How many forks do you know which have the same name as the original.
Imagine the confusion if Firefox is compatible with some feature but Firefox and Firefox aren’t.
Imagine who gets angry emails if the MacOS port does any damage and people google for the author of Notepad++
Just look what the author of curl get because people found curl somewhere and googled his name or found it in the source
- GPL is defines copyright permissions for the software code: copying, modifying, and redistributing.
- Trademark protection controls use of a name, logo, slogan, or branding.
“Notepad++” is a protected trademark, so a fork is allowed to use the GPL-covered source code any way it wants, but it can not use the trademark Notepad++ in a way that suggests it is the original project or is endorsed by it.
It would be like someone forking GnuCash from GPL code and calling then it "Quicken for Linux." The source code can be forked, but the Intuit trademark prevents someone from using the name Quicken because it could confuse users.
So you can fork all you want, but he can legally prevent you from calling it "Linux".
Trademark law is the most reasonable leg of the intellectual property triad, in my opinion.
Specifically the port author using the Notepad++ name and logo on their website, in addition to the photo and bio of the original Notepad++ author, in a way that could mislead others to think that this was part of the original Notepad++ project.
A post with screenshots is here: https://notepad-plus-plus.org/news/npp-trademark-infringemen...
Hosting a copy of the GPL'd Linux code, represented as such, and making a website claiming to represent Linux or the Linux Foundation with Linus's face and name on it are different things.
This is what it’s about: the forked project was NOT clear about the relationship to the original.
You can do this not because Linux is GPL, but because Linus Torvalds has authorized certain uses of this trademark in some form; I could not find specific information for Linux, but the Linux Foundation provides reference: https://www.linuxfoundation.org/brand-guidelines
GPL and other licenses allow you all sorts of leeway with the code but not the name and branding of the product the code is running.
Personally I think NextPad would’ve been a perfectly acceptable (and subjectively better) name
"The code is open to forking, but we need to enforce our trademarks because otherwise anyone can upload malware claiming to be Notepad++" is a real, legitimate concern and not some kind of ghastly imposition, but I think whoever sent that email didn't even bother thinking about that.
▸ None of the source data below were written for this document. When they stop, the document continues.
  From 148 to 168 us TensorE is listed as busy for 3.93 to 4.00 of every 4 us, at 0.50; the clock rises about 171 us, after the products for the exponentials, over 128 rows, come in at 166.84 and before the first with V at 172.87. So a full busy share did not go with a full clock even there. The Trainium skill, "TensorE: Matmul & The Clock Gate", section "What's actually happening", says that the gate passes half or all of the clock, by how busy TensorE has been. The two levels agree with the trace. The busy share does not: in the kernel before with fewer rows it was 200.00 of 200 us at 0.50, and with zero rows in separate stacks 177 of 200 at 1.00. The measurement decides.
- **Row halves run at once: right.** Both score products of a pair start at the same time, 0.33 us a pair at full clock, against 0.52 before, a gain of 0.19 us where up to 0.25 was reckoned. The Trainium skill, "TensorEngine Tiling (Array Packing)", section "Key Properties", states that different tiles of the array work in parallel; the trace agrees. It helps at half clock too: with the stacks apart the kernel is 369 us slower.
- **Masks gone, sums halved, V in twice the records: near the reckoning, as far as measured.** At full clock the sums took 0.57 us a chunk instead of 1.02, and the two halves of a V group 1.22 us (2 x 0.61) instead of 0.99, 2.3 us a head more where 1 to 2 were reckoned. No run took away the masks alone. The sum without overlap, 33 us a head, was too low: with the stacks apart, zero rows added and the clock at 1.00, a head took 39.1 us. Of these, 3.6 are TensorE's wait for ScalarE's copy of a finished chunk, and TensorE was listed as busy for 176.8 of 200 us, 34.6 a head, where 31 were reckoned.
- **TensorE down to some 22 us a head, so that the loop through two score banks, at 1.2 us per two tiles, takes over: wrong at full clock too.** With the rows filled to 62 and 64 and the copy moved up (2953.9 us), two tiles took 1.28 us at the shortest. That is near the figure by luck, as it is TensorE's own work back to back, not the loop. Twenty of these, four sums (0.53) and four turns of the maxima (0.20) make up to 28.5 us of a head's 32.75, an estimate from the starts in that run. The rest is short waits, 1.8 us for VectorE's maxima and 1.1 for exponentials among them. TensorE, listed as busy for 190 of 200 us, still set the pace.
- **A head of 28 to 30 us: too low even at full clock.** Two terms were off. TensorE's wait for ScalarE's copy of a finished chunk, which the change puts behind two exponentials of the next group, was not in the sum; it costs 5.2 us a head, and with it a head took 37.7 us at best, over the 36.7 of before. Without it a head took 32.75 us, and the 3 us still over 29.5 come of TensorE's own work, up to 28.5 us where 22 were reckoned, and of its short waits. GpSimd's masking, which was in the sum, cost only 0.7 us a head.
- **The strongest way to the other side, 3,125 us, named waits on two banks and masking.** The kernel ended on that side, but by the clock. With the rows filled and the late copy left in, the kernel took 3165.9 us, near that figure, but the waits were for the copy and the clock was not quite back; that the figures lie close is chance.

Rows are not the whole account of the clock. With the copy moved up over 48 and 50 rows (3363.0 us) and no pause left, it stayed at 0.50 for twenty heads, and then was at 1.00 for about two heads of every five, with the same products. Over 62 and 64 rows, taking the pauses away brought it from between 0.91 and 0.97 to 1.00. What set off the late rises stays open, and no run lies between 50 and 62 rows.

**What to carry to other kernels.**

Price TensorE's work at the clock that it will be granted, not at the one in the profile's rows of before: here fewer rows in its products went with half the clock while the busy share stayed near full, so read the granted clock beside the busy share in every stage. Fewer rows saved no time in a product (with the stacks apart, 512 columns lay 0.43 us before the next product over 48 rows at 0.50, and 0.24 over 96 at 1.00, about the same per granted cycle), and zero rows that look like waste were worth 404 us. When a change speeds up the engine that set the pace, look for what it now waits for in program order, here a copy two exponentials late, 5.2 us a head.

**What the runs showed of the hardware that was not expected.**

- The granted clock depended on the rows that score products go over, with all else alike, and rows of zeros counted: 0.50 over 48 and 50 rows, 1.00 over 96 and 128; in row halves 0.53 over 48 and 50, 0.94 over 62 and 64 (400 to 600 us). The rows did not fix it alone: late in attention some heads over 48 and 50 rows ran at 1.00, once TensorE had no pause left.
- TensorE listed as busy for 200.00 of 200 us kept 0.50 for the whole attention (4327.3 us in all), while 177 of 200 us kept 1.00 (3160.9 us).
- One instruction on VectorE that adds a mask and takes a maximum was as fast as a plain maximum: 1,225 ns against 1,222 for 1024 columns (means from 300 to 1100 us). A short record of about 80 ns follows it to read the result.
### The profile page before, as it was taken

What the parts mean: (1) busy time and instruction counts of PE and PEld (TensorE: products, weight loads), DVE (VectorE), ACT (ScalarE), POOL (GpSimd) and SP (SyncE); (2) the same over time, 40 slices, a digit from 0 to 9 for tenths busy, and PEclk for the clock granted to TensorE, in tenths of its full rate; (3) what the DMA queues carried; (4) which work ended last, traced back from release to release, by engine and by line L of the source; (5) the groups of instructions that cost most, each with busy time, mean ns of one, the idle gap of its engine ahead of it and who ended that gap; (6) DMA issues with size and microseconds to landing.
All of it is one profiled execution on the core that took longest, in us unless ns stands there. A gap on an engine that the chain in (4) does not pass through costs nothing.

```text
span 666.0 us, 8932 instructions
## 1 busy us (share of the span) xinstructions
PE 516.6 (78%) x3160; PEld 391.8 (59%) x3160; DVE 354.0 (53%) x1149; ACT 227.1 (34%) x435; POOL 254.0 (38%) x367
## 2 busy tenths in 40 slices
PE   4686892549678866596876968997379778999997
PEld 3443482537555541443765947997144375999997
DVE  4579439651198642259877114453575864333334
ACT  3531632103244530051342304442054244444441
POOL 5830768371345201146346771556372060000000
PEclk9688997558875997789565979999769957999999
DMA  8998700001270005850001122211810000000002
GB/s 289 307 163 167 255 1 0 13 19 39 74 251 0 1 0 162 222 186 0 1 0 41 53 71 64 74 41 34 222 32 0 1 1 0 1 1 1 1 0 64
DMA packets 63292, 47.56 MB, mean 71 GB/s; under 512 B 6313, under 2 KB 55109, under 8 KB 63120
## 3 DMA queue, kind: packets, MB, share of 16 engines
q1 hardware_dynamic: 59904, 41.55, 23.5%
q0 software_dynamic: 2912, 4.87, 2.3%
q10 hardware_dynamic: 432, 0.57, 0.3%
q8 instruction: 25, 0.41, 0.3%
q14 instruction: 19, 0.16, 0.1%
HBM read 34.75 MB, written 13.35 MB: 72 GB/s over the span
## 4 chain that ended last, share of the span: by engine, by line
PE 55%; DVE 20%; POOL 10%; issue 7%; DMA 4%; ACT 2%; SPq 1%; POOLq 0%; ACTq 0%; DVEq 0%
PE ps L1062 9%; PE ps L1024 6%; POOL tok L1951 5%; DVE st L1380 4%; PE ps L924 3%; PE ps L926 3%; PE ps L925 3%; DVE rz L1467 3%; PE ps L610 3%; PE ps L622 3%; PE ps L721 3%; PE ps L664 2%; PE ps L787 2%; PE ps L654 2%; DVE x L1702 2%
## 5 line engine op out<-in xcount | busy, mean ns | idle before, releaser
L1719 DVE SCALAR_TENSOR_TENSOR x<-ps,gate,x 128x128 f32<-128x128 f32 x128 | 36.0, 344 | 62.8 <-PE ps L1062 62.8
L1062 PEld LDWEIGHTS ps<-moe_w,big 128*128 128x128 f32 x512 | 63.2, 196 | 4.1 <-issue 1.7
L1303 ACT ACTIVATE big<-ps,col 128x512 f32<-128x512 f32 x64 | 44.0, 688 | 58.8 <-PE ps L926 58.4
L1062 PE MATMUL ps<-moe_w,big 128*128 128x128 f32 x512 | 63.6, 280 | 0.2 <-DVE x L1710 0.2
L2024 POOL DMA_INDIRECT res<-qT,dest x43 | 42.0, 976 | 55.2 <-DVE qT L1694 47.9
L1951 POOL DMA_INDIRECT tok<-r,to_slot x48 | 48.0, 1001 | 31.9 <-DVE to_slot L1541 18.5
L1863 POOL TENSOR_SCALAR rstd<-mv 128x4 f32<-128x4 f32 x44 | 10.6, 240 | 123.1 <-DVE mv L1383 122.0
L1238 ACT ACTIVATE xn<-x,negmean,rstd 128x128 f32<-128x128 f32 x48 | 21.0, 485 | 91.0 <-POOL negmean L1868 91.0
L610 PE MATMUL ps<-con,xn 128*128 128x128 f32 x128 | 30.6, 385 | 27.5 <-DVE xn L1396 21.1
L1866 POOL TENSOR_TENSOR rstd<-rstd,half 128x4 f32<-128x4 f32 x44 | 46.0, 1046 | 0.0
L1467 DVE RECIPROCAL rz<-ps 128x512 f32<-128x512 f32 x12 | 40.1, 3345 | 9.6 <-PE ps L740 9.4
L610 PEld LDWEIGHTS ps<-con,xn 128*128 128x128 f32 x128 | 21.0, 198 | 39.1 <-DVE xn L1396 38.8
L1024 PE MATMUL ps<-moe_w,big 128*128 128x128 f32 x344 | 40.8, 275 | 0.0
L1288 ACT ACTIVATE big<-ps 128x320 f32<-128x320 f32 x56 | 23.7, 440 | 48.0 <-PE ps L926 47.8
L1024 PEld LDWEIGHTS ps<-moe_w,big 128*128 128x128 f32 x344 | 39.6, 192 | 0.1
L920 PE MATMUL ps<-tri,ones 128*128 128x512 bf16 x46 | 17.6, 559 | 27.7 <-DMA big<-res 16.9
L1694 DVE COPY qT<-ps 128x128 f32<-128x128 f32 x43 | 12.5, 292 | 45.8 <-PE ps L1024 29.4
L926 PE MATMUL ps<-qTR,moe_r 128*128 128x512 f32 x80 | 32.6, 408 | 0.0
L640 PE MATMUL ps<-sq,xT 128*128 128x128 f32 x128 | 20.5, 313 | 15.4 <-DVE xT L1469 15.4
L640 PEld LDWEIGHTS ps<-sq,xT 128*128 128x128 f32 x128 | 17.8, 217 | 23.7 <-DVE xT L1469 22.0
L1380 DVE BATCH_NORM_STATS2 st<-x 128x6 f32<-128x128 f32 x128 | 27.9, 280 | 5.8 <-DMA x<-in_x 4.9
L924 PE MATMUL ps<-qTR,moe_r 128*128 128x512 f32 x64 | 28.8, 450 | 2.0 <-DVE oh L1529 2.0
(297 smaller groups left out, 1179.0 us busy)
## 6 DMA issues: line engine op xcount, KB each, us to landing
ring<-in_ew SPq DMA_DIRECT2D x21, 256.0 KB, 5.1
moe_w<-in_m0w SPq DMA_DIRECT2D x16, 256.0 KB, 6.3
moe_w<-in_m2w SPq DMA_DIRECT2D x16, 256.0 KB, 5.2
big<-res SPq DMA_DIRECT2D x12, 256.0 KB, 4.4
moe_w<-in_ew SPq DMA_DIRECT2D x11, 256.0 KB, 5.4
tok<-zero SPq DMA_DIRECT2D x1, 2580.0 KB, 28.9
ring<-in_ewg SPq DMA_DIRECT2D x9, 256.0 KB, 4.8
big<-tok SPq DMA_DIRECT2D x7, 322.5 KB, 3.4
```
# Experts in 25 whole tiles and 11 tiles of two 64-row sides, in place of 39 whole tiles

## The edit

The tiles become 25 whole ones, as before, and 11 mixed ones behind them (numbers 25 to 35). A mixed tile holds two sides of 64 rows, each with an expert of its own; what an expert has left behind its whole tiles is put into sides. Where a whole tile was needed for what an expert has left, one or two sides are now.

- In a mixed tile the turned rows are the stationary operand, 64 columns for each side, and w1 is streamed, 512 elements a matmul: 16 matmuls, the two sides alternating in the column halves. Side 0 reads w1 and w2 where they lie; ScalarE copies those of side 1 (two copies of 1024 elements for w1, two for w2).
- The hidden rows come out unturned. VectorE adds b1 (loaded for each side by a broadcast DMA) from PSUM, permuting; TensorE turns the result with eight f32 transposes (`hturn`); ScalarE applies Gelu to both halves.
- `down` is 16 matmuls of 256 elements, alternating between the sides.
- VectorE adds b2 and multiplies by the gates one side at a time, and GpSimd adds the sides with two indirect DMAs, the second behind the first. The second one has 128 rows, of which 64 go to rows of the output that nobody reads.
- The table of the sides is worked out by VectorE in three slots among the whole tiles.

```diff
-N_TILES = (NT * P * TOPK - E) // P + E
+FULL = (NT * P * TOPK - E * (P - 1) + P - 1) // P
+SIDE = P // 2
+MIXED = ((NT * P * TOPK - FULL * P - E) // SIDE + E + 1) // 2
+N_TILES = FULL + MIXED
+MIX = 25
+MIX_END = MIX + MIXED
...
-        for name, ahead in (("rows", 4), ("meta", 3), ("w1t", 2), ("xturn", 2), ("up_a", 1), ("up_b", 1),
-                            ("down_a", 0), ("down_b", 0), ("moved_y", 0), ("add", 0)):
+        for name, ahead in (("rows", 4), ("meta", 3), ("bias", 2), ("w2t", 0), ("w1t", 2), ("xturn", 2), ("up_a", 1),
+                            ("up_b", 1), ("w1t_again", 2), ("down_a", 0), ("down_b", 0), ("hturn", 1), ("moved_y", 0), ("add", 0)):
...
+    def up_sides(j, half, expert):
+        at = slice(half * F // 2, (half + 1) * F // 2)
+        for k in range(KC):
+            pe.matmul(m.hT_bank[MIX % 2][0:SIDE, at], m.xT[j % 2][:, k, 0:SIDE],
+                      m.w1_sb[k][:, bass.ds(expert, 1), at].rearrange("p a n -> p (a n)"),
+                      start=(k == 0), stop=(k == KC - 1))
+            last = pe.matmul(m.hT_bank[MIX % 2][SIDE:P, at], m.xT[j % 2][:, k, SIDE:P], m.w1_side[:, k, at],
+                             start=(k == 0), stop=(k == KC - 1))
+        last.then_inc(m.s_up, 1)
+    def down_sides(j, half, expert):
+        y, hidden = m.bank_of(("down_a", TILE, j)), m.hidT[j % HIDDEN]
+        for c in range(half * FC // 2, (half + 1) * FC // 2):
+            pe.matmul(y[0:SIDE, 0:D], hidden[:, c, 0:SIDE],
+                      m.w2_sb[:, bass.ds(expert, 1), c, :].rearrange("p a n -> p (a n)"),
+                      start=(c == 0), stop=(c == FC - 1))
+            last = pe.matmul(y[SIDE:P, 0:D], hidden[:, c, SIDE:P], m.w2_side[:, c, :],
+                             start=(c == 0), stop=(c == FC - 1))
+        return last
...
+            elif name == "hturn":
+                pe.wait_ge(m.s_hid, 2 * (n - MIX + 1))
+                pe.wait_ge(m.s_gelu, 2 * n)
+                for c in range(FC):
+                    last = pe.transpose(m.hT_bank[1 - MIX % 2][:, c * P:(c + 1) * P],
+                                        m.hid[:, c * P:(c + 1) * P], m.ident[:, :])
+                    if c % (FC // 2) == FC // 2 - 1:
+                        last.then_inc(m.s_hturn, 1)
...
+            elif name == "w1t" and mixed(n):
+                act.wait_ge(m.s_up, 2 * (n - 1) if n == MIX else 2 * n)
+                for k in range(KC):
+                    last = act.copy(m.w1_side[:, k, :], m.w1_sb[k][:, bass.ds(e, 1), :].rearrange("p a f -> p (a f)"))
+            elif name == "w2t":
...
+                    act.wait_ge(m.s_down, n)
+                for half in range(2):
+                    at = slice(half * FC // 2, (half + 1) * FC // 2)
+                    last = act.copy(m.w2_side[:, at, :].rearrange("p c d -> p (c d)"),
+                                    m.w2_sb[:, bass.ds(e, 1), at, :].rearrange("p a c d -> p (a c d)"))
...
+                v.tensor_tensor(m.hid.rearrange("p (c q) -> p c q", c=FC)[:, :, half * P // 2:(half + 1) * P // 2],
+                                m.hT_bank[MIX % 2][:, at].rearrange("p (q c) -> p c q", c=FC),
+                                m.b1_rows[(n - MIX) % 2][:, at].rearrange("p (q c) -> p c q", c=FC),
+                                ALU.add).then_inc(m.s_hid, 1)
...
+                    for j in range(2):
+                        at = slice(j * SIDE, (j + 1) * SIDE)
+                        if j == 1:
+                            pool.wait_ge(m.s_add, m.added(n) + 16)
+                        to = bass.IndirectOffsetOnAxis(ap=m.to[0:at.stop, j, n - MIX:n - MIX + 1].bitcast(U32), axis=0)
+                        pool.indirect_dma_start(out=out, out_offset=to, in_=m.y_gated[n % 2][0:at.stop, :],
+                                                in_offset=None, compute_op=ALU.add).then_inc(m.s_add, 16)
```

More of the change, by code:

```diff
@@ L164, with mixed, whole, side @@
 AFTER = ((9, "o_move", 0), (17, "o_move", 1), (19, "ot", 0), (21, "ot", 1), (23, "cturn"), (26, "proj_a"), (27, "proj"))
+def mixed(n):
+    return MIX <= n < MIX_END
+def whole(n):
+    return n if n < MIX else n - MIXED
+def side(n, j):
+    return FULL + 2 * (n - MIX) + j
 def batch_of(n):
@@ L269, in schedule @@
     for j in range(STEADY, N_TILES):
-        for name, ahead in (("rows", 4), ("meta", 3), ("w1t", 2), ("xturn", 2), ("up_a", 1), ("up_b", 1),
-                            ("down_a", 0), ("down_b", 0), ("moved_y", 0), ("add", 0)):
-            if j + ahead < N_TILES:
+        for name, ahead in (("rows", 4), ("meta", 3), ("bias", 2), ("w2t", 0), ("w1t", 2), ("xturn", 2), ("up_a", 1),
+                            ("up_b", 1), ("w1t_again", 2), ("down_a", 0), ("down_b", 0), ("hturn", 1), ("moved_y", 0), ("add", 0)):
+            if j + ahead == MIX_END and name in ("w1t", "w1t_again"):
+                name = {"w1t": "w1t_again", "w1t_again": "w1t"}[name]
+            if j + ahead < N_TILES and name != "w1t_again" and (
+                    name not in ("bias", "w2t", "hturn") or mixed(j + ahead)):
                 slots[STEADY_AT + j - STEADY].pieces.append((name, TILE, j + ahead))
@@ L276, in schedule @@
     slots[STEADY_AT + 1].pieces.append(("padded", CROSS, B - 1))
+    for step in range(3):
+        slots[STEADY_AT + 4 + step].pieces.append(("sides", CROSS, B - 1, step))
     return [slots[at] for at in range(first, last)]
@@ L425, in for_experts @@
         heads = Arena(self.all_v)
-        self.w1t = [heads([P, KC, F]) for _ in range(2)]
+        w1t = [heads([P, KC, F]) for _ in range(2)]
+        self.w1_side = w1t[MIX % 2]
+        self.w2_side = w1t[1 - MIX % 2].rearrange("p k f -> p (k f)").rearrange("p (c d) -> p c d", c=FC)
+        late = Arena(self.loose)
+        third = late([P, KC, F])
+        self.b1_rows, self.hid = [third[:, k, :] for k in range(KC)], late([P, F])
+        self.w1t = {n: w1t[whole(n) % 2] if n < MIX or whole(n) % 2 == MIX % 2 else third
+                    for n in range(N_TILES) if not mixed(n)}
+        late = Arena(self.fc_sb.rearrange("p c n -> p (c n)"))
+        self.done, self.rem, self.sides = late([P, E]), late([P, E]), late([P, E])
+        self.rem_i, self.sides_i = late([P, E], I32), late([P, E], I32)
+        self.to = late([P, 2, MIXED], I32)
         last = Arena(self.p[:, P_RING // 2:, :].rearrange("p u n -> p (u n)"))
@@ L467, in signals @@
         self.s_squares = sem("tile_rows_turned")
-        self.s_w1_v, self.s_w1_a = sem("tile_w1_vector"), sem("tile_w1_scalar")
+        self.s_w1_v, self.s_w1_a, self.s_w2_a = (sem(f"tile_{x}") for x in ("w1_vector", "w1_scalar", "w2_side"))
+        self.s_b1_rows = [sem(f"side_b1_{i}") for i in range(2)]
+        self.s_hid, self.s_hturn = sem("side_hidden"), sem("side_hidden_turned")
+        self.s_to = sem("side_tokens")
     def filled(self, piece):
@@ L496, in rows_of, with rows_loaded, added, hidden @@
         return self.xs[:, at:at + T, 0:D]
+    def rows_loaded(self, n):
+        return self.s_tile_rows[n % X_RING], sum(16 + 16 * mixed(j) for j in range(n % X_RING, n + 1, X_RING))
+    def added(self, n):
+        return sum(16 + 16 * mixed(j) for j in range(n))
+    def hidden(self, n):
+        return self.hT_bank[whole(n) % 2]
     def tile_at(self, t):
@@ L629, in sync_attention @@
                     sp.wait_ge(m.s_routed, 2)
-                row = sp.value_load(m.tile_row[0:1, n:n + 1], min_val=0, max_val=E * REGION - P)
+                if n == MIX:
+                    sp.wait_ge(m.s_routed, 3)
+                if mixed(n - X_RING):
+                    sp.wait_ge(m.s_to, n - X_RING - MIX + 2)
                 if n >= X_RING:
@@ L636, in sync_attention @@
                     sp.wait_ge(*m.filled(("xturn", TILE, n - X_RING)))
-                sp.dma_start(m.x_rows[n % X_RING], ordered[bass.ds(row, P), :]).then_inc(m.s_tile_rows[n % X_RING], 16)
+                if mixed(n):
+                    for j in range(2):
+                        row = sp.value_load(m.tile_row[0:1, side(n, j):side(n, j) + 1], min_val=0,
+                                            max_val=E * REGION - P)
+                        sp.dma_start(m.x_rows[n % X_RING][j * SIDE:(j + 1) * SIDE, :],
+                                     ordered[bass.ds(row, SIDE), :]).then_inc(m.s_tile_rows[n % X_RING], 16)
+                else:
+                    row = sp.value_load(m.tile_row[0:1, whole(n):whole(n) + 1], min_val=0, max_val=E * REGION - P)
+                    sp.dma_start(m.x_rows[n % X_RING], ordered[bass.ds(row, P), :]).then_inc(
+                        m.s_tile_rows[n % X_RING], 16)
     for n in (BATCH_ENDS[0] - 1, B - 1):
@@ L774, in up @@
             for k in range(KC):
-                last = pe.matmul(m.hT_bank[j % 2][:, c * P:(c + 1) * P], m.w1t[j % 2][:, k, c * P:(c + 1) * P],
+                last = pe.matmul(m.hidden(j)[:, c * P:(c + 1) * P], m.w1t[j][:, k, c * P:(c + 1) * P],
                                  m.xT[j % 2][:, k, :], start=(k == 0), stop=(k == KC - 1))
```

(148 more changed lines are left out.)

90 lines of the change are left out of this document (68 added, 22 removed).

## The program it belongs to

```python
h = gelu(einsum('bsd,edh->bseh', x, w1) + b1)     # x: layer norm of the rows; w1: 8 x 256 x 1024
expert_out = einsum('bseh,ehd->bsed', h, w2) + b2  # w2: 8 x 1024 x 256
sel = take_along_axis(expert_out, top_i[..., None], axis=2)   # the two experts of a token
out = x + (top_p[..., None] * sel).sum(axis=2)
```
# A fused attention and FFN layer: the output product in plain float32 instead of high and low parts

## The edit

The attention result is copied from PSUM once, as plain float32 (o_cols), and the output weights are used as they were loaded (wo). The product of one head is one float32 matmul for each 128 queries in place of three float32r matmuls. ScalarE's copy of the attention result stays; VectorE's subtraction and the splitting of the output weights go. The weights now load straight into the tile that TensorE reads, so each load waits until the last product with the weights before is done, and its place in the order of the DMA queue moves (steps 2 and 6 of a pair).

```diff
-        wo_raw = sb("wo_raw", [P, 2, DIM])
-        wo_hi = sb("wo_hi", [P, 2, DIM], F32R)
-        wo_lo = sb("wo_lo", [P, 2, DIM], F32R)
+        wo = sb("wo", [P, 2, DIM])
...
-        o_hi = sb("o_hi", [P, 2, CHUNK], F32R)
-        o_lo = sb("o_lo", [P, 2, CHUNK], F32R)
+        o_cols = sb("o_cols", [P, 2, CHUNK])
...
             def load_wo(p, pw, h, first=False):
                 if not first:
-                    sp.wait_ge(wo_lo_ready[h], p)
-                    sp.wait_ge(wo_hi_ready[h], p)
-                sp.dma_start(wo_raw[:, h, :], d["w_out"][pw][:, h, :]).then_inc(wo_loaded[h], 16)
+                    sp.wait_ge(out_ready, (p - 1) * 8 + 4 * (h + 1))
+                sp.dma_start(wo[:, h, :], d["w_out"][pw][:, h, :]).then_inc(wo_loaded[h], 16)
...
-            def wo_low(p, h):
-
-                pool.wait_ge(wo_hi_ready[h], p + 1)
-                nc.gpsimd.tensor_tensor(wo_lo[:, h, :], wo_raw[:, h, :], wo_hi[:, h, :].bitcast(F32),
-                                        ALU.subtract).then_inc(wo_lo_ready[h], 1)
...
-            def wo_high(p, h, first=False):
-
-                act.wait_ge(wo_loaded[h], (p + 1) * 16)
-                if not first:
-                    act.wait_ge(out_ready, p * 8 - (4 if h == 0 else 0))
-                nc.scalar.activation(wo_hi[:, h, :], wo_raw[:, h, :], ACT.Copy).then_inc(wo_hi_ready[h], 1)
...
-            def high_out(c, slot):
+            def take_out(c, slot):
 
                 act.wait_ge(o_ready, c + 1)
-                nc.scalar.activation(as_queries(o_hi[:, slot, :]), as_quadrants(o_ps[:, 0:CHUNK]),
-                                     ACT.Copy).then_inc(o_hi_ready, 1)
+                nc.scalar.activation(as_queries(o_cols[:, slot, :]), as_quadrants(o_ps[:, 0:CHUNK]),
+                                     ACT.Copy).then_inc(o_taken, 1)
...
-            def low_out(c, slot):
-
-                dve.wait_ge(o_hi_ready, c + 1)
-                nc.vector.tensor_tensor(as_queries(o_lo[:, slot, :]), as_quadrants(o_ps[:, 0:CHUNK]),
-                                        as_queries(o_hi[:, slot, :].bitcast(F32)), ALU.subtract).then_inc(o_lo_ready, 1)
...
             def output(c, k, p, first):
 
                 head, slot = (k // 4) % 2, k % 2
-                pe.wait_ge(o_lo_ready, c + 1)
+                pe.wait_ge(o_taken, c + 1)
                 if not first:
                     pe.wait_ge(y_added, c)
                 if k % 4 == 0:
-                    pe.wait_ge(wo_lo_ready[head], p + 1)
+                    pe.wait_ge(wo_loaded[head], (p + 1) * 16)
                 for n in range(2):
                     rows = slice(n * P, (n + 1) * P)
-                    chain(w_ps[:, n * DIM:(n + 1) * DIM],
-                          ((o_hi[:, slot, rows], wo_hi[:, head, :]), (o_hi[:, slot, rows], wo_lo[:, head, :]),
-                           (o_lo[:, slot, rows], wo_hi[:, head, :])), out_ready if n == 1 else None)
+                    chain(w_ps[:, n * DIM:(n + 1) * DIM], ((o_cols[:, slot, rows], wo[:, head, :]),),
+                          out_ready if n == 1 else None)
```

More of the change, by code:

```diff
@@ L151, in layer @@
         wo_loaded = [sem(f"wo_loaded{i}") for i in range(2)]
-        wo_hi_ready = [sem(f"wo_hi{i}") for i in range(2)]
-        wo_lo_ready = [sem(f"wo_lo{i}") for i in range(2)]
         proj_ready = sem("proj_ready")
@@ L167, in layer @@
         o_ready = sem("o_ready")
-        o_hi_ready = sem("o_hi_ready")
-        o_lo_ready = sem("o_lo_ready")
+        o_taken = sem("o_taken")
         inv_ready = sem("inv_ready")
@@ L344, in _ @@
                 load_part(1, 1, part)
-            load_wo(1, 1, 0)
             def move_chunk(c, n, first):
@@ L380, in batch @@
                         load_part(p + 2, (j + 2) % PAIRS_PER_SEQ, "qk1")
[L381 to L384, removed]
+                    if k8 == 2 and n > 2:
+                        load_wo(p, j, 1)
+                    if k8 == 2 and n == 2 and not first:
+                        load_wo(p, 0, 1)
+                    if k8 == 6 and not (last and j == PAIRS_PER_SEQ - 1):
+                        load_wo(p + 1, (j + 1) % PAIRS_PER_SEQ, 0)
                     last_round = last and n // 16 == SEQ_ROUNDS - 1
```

They just saw somebody defending IP rights and went straight into attack mode, because that's what a lot of online communities have trained people to do reflexively.
Redaction should be done by deleting the content from the media AND THEN adding decoration you want to indicate the material was removed.
If you do things any other way you're liable to end up with something like the attempt on the site where the email might as well have been highlighted instead.